Task instructions —
Copy the lines below that contain "PART".

Records for the task —
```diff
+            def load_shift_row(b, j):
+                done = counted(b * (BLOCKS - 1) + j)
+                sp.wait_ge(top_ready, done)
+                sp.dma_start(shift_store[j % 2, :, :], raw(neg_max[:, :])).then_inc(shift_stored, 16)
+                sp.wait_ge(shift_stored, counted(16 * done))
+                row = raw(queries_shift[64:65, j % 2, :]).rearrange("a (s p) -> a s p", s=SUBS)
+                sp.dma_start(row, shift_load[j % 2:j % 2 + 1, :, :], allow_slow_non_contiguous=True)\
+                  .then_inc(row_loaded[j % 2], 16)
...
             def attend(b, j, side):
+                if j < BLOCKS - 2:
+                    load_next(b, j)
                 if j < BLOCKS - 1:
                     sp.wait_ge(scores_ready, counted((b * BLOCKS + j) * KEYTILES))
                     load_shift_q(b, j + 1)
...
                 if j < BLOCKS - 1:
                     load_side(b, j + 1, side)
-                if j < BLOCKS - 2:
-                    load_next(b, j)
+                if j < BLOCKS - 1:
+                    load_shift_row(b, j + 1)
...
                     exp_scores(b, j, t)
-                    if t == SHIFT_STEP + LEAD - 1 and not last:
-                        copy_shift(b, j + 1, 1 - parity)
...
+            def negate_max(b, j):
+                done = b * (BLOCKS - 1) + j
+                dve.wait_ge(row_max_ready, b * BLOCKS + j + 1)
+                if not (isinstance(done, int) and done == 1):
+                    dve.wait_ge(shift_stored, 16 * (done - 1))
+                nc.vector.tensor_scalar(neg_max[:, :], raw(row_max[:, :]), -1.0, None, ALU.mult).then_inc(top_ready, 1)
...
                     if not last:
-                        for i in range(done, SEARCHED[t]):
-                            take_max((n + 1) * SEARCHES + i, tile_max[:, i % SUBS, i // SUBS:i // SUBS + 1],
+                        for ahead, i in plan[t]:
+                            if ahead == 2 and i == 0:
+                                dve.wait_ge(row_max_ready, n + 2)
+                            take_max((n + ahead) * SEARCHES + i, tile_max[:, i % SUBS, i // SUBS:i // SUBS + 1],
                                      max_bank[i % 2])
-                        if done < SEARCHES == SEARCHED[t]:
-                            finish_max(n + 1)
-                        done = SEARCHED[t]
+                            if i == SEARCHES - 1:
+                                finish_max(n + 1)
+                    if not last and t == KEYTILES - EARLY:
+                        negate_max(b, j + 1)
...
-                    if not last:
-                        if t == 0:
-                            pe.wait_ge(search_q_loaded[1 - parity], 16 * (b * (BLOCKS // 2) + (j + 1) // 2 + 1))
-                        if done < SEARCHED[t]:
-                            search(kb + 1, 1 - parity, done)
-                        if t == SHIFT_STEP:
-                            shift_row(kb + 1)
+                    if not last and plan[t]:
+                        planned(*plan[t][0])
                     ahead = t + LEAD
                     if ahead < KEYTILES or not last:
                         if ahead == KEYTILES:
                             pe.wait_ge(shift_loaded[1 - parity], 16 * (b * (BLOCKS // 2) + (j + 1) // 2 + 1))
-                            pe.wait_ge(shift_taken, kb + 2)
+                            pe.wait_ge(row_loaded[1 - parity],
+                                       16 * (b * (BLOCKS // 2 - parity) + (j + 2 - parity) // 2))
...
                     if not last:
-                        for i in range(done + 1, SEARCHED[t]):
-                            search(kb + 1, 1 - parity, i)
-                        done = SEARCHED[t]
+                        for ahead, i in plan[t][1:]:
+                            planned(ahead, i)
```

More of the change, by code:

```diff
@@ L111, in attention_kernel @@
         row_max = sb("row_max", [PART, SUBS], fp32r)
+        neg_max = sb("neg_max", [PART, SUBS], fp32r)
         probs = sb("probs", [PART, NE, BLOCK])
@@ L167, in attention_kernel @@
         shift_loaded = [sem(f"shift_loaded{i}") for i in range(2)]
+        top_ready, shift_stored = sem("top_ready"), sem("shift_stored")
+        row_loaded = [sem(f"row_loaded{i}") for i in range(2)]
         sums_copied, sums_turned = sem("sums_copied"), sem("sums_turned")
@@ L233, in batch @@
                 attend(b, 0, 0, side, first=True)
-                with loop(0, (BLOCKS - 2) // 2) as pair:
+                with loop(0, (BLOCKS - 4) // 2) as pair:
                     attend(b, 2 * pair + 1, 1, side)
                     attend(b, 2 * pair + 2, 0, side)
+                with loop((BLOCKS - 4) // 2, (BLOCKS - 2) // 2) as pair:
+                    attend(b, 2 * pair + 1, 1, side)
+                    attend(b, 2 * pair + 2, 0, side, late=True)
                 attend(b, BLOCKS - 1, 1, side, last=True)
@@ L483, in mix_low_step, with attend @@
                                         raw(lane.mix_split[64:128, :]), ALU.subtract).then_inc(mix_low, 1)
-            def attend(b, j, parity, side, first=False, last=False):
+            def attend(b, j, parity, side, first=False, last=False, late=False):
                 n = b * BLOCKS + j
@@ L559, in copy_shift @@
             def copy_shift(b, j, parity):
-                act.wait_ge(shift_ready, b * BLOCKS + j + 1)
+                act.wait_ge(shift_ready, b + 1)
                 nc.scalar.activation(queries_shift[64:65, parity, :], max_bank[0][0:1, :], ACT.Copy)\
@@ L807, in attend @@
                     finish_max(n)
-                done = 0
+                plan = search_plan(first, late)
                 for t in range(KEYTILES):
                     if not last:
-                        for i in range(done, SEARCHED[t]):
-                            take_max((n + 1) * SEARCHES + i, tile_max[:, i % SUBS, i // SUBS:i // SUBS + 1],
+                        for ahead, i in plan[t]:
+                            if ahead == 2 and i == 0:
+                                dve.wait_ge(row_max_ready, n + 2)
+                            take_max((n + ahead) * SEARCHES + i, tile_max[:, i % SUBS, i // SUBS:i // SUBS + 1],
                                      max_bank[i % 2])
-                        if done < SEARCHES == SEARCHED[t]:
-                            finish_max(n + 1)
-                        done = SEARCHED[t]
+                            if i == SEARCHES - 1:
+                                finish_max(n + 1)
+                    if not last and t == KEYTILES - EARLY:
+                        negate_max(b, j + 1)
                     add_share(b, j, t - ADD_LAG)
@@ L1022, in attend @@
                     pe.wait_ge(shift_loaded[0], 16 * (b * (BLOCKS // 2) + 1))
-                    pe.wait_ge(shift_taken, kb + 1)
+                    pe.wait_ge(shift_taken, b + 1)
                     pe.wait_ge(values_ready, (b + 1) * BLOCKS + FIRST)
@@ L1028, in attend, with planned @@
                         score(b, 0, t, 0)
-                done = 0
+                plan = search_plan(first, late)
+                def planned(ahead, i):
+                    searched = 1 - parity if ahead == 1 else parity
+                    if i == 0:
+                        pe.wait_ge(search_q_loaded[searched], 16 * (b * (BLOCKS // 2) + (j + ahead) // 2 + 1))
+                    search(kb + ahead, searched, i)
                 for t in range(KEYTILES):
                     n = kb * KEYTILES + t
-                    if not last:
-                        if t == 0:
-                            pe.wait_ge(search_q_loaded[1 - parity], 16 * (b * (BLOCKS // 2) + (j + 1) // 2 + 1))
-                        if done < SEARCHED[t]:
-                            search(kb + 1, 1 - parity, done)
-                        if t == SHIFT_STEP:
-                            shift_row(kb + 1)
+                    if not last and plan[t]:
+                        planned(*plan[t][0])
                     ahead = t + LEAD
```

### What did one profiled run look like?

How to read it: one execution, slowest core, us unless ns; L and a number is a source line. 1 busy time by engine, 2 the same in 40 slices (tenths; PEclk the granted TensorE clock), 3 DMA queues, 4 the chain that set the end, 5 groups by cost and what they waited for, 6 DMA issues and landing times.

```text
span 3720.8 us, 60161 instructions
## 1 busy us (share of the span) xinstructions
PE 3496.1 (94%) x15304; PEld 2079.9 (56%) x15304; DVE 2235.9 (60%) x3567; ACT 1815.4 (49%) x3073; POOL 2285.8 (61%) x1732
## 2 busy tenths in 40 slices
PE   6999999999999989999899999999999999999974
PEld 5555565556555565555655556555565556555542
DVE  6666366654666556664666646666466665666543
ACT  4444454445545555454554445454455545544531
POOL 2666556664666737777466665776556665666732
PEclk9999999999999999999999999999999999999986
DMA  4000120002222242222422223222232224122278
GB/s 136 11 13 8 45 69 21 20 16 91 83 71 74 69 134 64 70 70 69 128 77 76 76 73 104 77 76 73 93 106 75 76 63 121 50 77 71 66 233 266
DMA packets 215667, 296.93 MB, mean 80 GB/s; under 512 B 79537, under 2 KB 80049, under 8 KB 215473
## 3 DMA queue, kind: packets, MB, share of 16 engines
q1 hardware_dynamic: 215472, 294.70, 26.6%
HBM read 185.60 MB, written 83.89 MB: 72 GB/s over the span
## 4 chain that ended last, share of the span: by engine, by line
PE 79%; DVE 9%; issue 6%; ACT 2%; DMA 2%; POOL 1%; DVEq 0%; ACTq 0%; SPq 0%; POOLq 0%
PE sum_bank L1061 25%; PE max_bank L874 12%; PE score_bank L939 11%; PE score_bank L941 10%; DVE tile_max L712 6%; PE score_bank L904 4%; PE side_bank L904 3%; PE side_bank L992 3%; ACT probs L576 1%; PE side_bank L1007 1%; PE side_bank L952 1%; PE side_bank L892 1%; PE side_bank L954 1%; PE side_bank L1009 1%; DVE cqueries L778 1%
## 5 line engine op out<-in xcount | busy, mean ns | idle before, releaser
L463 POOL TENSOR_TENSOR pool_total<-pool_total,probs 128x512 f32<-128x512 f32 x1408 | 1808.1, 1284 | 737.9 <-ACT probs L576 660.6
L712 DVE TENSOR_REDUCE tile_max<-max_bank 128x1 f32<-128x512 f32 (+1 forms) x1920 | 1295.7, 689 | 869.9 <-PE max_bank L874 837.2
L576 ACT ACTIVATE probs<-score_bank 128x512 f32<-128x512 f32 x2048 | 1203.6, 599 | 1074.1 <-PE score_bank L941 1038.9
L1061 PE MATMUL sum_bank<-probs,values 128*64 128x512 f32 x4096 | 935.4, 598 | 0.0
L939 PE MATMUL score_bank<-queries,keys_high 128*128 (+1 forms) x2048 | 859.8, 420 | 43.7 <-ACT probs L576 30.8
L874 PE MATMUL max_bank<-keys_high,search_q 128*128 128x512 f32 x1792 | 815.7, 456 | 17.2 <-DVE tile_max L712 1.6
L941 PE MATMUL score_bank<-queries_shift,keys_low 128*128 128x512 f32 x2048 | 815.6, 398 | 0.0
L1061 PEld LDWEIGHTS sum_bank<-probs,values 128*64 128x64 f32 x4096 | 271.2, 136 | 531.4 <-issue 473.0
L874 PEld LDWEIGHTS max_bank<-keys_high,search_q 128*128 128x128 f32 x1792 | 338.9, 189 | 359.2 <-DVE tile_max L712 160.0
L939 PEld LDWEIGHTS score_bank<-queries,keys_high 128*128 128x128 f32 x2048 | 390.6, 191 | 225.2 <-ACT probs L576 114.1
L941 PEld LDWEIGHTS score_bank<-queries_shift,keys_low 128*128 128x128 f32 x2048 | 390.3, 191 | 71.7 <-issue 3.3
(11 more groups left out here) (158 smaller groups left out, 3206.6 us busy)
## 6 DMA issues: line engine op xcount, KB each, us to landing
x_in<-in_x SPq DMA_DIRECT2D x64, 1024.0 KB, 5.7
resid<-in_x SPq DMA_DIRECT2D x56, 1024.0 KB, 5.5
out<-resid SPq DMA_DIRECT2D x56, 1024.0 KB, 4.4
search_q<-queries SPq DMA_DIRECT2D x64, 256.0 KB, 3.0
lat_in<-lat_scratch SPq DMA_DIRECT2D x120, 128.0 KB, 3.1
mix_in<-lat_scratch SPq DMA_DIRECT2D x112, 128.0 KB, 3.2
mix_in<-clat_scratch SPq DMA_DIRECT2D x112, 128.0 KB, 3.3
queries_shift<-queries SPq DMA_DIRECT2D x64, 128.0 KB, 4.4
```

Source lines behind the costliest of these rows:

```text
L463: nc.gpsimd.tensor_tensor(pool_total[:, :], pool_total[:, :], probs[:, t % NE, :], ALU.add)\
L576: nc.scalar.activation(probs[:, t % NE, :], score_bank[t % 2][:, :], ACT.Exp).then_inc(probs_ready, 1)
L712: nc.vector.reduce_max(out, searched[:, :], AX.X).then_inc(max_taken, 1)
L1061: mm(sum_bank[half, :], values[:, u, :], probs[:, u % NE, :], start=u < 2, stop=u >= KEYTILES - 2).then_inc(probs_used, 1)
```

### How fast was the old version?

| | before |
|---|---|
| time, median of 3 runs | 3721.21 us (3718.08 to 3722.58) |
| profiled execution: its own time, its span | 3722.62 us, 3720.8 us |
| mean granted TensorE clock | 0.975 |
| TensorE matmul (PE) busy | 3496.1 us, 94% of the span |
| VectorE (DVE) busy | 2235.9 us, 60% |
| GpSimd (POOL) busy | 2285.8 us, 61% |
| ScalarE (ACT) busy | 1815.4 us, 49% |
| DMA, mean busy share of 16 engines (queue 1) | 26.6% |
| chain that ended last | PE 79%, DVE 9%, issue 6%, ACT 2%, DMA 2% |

Written answer —
         row_max = sb("row_max", [PART, SUBS], fp32r)
+        neg_max = sb("neg_max", [PART, SUBS], fp32r)
         probs = sb("probs", [PART, NE, BLOCK])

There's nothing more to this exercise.